Con una trentina d’anni di ritardo sulle mie personalissime aspettative, la repubblica della rabbia si è insediata con una certa nettezza. È quello stato d’animo che porta una considerevole parte di cittadini – e tra questi cittadini le organizzazioni giornalistiche compatte – a mostrare un aperto rancore nei confronti di un (presunto) usurpatore del Potere, in questo caso, contesto totalmente inedito, il governo Lega-Cinquestelle che sta per formarsi. Si possono tracciare molte ipotesi sui motivi che hanno scatenato questa avversione in qualche misura preventiva, ma per il mondo della sinistra, quella più chic salottiera ma anche quella più agguerrita, il vero nodo è sostanzialmente aver perso la propria terra di riferimento. Non avere più un luogo, fisico e del pensiero, non sapere come muoversi, avere molti dubbi su di sé e sulla futura identità. Puff, tutto svanito.
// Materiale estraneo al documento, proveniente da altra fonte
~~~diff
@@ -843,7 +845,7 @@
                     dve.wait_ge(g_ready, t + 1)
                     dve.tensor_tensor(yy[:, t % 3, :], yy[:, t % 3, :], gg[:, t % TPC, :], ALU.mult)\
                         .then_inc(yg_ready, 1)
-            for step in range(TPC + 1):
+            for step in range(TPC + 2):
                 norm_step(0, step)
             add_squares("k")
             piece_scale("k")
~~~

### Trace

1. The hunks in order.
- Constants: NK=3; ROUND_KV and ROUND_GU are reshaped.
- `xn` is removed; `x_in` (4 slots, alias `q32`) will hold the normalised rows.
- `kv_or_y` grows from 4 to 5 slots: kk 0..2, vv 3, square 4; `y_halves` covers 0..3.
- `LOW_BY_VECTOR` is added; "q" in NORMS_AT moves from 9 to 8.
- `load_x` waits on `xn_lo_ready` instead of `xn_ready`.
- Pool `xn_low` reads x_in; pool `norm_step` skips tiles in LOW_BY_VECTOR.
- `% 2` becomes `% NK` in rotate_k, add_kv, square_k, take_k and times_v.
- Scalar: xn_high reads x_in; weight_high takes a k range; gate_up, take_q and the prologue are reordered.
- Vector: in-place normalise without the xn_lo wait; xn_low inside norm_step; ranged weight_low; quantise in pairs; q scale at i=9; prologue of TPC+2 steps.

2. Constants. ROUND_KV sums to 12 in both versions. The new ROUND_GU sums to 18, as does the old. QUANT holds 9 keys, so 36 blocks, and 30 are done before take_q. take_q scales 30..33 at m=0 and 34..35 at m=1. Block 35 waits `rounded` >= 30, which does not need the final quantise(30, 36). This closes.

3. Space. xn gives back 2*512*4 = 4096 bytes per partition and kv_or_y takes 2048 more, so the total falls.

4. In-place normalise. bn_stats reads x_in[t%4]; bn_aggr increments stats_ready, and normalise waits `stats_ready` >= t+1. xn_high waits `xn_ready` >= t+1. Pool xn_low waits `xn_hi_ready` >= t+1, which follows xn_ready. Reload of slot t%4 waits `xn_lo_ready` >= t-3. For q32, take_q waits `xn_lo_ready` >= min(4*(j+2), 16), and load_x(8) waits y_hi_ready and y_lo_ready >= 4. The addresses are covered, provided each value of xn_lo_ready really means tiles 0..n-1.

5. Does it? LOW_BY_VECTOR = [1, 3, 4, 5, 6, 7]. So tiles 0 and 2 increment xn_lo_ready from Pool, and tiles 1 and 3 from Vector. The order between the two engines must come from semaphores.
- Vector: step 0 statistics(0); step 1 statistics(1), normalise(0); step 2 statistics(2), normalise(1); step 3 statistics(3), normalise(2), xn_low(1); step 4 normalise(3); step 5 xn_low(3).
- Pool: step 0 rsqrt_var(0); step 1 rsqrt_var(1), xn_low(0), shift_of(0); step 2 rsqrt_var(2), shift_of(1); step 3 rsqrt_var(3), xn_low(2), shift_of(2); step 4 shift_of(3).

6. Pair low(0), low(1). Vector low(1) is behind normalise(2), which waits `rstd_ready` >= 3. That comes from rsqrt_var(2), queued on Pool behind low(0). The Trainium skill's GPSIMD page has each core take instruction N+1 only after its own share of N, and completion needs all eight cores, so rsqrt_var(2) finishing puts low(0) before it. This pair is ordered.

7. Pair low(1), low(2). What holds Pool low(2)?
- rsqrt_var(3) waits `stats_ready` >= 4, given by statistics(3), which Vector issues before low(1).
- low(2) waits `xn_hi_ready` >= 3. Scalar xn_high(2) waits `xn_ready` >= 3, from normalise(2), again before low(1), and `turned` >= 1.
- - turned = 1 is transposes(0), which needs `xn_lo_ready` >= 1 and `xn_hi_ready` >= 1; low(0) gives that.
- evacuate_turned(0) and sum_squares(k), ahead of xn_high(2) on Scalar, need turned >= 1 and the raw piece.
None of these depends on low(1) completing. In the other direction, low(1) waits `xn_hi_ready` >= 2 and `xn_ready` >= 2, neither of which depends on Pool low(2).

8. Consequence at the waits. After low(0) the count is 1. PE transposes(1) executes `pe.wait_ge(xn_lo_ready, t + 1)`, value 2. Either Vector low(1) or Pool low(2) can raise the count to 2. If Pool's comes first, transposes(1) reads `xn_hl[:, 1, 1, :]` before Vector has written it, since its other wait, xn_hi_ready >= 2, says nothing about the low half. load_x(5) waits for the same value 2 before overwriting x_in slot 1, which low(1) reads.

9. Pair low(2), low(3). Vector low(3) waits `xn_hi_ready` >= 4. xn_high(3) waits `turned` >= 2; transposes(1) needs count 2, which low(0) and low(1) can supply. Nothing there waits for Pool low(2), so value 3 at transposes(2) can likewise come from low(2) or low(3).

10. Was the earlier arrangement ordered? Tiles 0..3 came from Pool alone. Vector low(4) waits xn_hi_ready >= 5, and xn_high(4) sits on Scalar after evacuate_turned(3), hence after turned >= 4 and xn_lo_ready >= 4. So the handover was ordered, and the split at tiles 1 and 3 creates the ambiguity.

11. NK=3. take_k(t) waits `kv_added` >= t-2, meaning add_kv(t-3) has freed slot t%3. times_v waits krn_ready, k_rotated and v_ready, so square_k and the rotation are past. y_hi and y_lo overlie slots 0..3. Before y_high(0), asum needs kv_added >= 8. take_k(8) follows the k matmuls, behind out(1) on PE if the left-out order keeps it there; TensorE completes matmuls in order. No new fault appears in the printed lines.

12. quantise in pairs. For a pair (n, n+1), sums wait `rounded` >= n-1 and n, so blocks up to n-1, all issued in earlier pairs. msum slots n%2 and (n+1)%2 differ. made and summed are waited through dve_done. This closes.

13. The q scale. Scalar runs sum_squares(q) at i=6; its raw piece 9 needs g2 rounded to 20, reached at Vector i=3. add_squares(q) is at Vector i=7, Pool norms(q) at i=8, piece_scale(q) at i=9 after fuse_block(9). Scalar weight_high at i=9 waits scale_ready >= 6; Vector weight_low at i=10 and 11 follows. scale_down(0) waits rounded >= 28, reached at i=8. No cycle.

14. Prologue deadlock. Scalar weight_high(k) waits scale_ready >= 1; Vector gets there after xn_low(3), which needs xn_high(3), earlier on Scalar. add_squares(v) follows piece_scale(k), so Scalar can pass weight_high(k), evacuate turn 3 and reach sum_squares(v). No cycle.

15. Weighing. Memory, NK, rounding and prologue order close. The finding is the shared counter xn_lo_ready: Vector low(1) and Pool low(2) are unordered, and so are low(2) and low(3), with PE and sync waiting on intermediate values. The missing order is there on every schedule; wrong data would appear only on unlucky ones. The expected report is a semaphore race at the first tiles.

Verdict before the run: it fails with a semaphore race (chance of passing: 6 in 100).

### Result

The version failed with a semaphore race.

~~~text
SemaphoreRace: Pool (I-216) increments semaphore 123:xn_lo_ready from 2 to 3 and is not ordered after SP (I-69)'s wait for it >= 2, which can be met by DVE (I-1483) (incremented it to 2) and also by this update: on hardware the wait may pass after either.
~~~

Un piccolo distillato in purezza, e qui parliamo di noi, è Marco Damilano (Roma, 25 ottobre, 1968), cinquantenne serissimo giornalista, studioso della politica e oggi direttore de L’Espresso, il quale l’altro giorno da Mentana commentava la “solenne” giornata del premier incaricato. Nel momento in cui questo professor Conte si è imbarcato su un taxi fuori dal Quirinale, è arrivato a Montecitorio, ha pagato, e poi si è avviato alla Camera, la telecamera, impietosa, ha inquadrato il volto di Damilano verde di rabbia. Quella scena di Conte, evidentemente “straordinaria” in sé e prima assoluta nella storia repubblicana, è stata chiosata dal nostro direttore con parole piuttosto livide. Era una scena di demagogica semplicità, molto cara alla comunicazione Cinquestelle, che si poteva risolvere con ironia puntuta o maliziosa, e invece niente.

Prima di parlare di voi, voi di sinistra salottiera e non, voi non giornalisti per intenderci, che in queste ore avete instancabilmente cannoneggiato sui social, opponendo il vostro terrore e la vostra rabbia allo scempio che stava per compiersi – un governo estraneo alle vostre misure politiche – qui si dedicherà qualche riga alla condizione disadattata ma illuminante del «Foglio», il giornale a cui diede vita e corpo Giuliano Ferrara e che oggi ha la sua guida in Claudio Cerasa. Debbovi preventivamente, per quel pizzico di onestà che ancora mi resta, declinare ciò che penso dei foglianti di questi anni post-ferrariani, avendoli letti e visti all’opera: nessuno d’essi può fregiarsi del titolo di giornalista, pur tesserati regolarmente, in quanto sin dal primo giorno di vita, ognuno ha sparato in pagina sempre e solo la propria opinione, che avesse 15, 20 o 25 anni, dunque giornalisticamente in culla, mai spalando nulla della merda di un mestiere che ancora può far di te un buon cronista.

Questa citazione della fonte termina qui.